[Records for this exercise — start]

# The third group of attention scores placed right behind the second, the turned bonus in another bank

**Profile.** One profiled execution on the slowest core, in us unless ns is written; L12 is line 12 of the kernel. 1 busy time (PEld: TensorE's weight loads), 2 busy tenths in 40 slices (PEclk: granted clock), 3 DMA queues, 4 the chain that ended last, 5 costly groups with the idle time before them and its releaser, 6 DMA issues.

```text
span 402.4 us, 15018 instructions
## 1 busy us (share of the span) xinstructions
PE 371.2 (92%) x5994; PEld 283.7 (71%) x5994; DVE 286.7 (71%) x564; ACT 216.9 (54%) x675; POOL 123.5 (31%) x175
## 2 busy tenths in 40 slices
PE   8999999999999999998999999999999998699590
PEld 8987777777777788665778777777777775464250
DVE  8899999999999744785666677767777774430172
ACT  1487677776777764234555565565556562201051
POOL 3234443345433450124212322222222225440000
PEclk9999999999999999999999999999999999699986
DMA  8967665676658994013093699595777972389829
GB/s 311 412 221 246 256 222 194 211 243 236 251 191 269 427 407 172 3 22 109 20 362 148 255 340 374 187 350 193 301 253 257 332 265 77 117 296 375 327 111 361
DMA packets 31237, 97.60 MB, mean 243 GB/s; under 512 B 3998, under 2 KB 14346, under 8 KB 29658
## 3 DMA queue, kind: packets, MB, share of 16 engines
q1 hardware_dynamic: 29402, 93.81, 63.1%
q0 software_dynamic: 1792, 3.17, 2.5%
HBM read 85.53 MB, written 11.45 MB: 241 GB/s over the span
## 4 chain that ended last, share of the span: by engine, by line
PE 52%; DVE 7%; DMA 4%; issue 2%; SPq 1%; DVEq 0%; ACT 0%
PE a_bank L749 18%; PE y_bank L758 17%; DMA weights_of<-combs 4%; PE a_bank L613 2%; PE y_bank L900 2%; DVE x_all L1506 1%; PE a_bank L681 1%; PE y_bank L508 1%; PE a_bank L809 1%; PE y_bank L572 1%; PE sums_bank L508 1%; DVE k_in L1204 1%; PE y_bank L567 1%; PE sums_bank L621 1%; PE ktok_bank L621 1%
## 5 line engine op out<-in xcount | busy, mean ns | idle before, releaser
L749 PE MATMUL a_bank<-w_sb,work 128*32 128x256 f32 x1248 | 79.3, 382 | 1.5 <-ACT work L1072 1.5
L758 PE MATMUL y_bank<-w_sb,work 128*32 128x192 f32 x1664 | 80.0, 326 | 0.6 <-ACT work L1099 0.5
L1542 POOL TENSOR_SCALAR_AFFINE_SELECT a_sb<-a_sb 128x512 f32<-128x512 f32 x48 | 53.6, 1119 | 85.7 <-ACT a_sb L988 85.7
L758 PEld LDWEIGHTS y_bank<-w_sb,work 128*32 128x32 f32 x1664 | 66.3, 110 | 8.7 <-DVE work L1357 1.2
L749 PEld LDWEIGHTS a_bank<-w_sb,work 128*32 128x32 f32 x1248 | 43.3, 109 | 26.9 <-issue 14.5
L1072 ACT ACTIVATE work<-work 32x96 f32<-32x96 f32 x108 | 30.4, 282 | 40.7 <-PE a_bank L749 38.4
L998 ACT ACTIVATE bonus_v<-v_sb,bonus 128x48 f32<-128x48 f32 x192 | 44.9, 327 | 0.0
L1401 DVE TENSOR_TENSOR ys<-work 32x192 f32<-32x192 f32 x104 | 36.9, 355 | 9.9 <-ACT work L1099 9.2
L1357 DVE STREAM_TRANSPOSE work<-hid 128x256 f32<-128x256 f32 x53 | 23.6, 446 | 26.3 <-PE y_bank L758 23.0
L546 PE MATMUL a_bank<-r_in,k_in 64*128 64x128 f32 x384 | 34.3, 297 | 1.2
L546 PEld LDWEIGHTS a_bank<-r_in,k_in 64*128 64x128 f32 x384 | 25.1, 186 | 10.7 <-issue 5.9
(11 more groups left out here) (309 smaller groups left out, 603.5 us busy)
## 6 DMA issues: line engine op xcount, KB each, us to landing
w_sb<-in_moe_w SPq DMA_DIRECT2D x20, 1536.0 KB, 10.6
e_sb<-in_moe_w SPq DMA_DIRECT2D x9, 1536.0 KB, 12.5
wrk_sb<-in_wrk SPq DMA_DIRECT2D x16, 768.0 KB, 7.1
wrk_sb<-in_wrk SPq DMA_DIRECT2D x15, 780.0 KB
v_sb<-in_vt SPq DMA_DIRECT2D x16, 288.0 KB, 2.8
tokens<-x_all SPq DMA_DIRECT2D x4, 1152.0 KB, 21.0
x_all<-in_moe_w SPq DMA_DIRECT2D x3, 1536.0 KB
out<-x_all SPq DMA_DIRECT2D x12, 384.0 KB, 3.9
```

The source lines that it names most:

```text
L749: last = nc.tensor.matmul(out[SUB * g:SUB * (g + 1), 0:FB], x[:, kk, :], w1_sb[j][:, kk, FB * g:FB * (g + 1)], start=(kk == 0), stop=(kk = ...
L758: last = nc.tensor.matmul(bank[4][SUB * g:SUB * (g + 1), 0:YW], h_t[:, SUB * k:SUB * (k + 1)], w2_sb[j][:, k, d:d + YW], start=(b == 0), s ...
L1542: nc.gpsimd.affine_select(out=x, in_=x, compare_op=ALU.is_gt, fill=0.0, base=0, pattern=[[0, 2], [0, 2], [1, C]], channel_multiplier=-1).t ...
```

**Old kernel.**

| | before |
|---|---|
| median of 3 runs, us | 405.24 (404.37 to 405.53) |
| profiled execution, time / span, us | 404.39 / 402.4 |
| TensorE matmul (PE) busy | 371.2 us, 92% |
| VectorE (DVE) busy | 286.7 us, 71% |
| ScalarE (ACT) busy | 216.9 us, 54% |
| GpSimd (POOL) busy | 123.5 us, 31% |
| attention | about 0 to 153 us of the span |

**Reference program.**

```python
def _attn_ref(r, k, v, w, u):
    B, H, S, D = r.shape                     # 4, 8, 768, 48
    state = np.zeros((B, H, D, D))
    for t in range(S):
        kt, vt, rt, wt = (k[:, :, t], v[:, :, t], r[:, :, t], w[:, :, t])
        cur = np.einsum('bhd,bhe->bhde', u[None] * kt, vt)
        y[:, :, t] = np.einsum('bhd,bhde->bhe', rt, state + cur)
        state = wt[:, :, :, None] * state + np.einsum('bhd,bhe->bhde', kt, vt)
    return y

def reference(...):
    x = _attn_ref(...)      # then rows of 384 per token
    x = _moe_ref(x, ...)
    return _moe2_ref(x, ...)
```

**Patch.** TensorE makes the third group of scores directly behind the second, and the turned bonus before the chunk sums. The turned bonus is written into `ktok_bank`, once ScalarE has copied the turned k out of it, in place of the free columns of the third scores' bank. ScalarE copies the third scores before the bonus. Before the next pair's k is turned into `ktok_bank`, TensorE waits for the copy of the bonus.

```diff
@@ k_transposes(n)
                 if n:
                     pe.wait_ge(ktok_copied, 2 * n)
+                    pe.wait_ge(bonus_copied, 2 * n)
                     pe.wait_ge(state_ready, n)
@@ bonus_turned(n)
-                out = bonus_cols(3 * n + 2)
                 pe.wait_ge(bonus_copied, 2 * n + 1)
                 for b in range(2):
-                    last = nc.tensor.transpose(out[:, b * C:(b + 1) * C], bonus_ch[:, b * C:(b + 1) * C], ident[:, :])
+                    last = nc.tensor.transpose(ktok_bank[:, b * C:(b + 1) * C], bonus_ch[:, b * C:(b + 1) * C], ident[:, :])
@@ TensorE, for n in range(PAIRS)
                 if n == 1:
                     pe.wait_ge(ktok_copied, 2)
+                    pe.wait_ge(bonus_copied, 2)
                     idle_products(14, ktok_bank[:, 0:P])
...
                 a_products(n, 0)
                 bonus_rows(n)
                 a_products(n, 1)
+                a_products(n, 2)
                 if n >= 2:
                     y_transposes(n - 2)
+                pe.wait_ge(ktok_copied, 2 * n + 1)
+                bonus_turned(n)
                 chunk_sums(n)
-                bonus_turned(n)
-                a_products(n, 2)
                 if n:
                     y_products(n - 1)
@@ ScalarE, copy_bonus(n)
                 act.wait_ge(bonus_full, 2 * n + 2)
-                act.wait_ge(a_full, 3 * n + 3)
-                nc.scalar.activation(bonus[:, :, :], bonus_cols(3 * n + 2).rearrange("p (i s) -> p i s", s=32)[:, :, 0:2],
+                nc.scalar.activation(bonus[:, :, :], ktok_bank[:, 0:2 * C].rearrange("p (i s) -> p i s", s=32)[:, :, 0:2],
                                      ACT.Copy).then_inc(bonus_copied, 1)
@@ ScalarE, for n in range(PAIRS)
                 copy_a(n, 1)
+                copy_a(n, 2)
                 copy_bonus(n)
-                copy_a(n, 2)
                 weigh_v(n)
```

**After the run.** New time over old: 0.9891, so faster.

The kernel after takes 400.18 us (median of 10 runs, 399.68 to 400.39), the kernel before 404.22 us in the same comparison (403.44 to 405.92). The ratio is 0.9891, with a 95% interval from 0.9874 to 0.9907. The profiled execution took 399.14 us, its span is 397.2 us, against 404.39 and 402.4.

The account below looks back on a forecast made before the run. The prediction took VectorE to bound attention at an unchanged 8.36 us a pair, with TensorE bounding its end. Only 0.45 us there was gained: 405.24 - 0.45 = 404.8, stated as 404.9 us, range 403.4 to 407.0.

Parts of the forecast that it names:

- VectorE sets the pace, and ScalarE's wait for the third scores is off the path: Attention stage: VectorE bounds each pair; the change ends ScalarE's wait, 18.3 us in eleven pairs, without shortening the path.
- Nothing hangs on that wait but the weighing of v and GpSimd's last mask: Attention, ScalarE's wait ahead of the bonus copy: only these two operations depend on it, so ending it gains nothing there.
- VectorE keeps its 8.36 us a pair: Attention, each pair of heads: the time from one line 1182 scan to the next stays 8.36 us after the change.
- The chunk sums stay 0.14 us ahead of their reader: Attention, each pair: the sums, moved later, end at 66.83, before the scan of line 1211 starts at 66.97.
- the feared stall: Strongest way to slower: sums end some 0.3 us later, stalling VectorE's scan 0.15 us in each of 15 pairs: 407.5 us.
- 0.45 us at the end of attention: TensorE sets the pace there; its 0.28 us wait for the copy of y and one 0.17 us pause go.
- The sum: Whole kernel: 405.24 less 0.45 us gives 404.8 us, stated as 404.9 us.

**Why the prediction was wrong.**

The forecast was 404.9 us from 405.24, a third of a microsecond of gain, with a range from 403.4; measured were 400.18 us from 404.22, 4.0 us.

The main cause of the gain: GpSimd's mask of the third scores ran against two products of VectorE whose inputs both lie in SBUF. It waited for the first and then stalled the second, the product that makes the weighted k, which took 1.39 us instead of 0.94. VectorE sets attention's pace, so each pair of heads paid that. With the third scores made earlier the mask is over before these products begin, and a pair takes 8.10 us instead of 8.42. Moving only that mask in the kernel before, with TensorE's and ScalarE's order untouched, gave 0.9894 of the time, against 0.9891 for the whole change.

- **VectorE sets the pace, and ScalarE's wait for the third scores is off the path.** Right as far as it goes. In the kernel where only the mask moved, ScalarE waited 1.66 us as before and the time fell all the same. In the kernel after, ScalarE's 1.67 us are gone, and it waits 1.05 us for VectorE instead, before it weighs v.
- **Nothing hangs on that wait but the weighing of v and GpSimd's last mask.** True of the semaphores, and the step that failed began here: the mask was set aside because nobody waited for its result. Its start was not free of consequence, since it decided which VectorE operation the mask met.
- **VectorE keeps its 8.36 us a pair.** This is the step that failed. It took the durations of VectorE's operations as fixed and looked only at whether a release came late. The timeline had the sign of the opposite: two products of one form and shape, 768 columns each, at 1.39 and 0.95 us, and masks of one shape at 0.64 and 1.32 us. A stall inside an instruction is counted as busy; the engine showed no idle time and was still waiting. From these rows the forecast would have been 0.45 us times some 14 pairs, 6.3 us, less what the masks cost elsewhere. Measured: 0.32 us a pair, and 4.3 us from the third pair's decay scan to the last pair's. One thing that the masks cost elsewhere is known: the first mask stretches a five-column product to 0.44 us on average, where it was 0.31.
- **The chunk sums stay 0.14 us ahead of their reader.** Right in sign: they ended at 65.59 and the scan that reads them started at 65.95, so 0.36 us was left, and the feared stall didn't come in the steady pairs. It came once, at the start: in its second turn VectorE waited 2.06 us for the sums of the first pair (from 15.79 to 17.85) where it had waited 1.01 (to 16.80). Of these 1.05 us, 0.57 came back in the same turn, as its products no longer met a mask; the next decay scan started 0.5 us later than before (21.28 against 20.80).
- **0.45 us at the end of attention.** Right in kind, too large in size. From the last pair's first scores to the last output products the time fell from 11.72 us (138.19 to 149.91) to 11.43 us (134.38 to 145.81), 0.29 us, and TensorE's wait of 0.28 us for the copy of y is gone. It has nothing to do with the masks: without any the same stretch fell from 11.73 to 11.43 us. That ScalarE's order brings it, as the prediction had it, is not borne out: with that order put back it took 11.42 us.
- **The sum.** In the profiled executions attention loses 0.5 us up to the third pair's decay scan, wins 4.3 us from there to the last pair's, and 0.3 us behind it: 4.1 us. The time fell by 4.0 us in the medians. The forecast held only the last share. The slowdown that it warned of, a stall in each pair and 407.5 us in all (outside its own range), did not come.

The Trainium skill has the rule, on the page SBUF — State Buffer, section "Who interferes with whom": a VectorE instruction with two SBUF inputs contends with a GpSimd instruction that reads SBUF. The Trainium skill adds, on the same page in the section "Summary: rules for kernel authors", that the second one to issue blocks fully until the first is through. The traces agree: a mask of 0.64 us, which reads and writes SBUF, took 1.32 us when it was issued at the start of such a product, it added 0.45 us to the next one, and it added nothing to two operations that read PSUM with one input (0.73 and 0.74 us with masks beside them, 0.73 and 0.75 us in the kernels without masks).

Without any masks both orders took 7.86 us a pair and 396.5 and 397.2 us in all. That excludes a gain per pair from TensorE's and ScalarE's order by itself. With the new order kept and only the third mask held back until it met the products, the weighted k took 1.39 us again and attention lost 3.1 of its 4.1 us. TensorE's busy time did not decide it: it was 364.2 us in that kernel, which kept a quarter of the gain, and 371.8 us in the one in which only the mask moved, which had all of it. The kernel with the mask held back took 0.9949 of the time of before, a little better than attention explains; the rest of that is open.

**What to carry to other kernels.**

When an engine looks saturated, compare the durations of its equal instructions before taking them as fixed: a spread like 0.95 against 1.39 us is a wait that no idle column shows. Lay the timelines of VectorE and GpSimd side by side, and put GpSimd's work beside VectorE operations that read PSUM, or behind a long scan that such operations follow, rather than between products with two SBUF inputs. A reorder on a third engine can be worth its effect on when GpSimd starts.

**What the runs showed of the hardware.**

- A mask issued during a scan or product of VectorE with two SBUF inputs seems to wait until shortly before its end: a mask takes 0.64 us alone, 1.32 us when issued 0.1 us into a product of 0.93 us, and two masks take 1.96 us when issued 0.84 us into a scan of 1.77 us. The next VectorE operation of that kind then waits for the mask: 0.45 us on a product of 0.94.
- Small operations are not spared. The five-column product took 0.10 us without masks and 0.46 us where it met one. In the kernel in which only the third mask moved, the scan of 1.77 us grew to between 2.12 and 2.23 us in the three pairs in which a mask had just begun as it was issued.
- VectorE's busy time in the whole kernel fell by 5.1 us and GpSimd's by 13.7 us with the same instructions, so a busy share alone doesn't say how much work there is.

[Records for this exercise — finish]

**Exercise instructions:** Search the entries for the word "weighing" and copy every line that holds it.

**Exercise answer:**
- Nothing hangs on that wait but the weighing of v and GpSimd's last mask: Attention, ScalarE's wait ahead of the bonus copy: only these two operations depend on it, so ending it gains nothing there.
- **Nothing hangs on that wait but the weighing of v and GpSimd's last mask.** True of the semaphores, and the step that failed began here: the mask was set aside because nobody waited for its result. Its start was not free of consequence, since it decided which VectorE operation the mask met.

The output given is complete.